I've managed to take somewhere around 100,000 photos in the last 10 years. I have to guestimate it because they won't all fit on this laptop, so I've had to remove everything before the start of 2007 just to allow the current stuff to fit.
Over time people have convinced me that I take photos that are better than average. You can see some of them over at
my Flickr account. I've participated in
Around the Coyote, an art fair in Chicago, and actually sold some of my photos a few years ago.
So, now I've got this big pile of photos, so of which actually seem to be valuable to other people. However, the shear size of it is daunting in it's own right (more than 120 Gb when last in one place). It's so many photos that I can't even give them a cursory review without spending months of South Shore commuting time.
I want to add value to the collection.. I have a few strategies that I'm going to use to help:
- reduce the number of photos by weeding out the poor ones
- add metadata to all of the remaining photos using IPTC labeling
- put most of them up on Flickr (which will read and auto-apply tags from the IPTC labels)
- keep an archive of everything current on my work machine in sync with SyncToy
- keep backups on DVD-R
- watch my stats on Flickr to see what people like
- use the Creative-Commons license to give them away
- geotag photos so that people can find them when they look for things in a given location
- blog more photos
I signed up for a Flickr pro account a long time ago... it's a superb value.
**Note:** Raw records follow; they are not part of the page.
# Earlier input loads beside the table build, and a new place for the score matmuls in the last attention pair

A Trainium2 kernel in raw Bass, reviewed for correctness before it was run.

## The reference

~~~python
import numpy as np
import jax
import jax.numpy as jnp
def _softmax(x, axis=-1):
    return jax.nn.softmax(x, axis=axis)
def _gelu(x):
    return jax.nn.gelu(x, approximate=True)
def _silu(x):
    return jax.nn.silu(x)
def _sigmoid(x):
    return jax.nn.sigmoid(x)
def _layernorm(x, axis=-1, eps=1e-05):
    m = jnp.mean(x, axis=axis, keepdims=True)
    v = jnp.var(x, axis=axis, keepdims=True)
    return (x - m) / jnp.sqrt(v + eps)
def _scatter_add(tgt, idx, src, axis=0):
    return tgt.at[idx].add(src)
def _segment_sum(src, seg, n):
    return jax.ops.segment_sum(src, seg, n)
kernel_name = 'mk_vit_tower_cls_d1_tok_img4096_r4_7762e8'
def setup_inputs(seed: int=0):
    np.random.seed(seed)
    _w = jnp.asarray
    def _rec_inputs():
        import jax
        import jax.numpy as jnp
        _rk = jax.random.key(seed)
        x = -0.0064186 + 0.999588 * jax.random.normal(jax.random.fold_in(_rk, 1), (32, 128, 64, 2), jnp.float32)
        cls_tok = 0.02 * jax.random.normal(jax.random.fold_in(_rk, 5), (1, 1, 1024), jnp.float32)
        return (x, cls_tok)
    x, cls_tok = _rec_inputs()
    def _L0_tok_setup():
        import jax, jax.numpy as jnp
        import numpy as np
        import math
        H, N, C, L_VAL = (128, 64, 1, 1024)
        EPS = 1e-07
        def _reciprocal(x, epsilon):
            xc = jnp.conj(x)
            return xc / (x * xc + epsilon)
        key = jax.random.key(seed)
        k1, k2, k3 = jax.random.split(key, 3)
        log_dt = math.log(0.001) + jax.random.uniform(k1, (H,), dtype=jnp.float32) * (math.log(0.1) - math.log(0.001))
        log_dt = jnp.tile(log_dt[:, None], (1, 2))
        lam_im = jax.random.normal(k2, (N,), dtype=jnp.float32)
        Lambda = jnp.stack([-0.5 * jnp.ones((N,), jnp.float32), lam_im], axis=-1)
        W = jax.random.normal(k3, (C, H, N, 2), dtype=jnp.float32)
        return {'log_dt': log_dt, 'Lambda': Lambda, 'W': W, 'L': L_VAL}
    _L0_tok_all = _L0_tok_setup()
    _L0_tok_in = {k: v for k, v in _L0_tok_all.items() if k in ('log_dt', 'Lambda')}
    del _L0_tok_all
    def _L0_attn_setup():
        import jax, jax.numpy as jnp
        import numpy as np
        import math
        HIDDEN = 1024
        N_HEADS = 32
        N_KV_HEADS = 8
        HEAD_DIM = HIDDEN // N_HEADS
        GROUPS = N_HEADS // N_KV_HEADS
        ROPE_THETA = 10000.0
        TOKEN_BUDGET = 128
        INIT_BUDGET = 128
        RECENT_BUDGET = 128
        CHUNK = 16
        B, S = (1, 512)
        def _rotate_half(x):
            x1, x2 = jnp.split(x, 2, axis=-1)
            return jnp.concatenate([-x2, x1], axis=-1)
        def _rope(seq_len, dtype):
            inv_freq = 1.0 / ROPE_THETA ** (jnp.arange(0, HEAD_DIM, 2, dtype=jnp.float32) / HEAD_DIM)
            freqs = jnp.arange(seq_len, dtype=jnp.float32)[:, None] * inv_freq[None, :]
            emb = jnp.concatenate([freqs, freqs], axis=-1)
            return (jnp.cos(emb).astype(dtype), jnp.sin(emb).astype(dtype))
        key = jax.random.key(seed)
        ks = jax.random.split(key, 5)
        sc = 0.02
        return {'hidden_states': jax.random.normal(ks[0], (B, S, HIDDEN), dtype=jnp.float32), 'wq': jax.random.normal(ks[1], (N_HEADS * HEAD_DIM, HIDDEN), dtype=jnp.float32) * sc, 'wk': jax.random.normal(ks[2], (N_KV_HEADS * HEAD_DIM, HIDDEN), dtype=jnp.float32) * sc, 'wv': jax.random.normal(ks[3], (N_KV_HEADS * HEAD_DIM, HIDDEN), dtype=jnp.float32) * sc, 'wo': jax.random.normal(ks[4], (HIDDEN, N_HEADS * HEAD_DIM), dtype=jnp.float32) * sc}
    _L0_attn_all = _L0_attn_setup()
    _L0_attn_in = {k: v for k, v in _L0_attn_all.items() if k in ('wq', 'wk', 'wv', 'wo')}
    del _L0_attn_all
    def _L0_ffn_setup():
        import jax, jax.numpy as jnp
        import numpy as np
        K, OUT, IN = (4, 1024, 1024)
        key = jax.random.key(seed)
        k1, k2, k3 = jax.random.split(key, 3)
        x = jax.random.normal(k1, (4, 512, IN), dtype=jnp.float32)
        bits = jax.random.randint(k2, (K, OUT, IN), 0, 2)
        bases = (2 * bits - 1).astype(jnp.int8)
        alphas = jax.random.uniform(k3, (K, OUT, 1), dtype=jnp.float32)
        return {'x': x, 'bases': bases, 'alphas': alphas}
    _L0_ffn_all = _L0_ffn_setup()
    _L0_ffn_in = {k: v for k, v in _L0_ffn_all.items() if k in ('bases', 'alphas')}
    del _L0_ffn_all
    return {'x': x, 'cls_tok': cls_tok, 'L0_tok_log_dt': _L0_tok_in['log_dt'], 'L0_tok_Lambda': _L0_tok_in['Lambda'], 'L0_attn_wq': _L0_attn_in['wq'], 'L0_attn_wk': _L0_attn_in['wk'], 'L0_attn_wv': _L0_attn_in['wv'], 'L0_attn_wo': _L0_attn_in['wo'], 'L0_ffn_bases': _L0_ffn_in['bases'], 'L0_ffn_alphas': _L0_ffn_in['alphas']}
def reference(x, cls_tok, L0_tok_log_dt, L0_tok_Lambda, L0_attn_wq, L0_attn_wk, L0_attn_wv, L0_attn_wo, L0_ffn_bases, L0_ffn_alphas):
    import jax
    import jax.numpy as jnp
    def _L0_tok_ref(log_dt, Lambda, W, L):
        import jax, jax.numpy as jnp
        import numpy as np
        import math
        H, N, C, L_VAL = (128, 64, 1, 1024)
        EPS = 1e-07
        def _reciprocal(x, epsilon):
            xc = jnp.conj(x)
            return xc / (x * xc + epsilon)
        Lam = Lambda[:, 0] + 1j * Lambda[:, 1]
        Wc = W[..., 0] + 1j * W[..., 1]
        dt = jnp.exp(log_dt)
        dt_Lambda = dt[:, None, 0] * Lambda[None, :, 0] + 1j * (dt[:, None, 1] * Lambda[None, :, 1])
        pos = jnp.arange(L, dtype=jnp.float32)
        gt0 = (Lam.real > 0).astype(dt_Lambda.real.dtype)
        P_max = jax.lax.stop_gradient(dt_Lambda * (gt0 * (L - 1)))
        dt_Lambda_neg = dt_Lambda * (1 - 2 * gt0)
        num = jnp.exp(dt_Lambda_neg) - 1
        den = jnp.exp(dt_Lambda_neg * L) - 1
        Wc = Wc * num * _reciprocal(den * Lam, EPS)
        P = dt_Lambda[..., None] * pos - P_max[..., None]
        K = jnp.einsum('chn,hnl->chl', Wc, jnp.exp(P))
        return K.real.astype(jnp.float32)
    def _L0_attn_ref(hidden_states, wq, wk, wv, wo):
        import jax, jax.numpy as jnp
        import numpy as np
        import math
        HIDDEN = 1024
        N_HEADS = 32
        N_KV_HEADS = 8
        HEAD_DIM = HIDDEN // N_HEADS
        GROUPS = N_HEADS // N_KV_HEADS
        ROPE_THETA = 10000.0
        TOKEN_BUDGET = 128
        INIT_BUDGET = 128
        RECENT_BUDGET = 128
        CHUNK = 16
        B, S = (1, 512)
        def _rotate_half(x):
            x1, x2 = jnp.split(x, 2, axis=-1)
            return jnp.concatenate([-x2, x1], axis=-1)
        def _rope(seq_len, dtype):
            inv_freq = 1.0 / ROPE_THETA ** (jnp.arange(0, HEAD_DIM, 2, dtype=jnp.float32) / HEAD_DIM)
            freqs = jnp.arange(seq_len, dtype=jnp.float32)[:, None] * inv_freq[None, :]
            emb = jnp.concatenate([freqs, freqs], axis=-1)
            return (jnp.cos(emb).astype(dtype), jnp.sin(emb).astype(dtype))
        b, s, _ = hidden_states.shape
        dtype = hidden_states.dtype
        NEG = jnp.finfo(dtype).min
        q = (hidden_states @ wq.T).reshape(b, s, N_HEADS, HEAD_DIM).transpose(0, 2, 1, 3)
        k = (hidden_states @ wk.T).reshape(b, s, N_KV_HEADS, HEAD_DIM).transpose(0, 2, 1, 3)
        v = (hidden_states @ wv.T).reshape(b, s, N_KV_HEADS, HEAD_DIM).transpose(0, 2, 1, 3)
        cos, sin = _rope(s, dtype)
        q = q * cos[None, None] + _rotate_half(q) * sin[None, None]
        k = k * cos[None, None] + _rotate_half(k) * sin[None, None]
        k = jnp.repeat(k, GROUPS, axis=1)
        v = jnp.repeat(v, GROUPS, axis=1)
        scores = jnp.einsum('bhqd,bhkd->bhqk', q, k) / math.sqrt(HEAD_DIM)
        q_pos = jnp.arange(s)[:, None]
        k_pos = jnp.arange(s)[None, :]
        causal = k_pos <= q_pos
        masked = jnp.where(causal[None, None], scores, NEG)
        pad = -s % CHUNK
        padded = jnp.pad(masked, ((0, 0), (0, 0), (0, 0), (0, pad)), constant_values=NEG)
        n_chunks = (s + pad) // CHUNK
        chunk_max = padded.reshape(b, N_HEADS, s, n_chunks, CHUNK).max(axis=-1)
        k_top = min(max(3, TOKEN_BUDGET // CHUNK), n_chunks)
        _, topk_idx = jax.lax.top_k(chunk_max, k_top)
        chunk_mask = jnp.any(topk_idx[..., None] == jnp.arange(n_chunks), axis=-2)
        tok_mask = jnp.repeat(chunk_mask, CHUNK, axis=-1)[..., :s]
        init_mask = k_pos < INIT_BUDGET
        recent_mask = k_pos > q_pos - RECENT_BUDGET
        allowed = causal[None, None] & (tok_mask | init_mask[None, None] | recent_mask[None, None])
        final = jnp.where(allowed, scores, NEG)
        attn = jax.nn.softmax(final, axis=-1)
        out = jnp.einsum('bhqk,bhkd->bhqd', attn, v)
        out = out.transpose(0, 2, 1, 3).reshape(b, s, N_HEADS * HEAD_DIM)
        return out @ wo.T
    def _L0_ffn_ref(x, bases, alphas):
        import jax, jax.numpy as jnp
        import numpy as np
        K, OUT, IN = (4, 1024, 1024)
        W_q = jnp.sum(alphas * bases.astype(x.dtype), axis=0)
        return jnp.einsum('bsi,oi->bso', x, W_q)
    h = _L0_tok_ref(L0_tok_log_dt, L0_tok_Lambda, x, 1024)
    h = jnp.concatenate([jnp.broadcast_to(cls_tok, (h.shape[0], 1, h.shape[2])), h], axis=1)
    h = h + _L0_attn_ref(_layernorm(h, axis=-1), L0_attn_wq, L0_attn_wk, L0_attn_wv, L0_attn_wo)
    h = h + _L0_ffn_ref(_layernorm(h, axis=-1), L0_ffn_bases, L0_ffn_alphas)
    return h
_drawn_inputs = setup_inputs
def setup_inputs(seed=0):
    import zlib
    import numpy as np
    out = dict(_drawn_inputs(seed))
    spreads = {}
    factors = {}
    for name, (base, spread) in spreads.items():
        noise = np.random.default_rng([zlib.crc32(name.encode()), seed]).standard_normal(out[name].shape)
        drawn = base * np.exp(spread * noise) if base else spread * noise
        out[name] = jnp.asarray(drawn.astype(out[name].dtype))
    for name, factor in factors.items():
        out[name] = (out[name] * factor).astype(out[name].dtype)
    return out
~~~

You get unlimited uploads for a mere $20/year. The statistics feature I recently signed up for helps you find out what people are viewing, and how they found the photos... it's very useful.
Blogging is always fun, even when you only get about 10 hits/day... I'd like to get it up higher, but it's not realistic to think it's going to skyrocket. Slow and steady works for me... it's a habit I'm trying to build in this and other endeavors.
Thanks for reading... comments always welcome.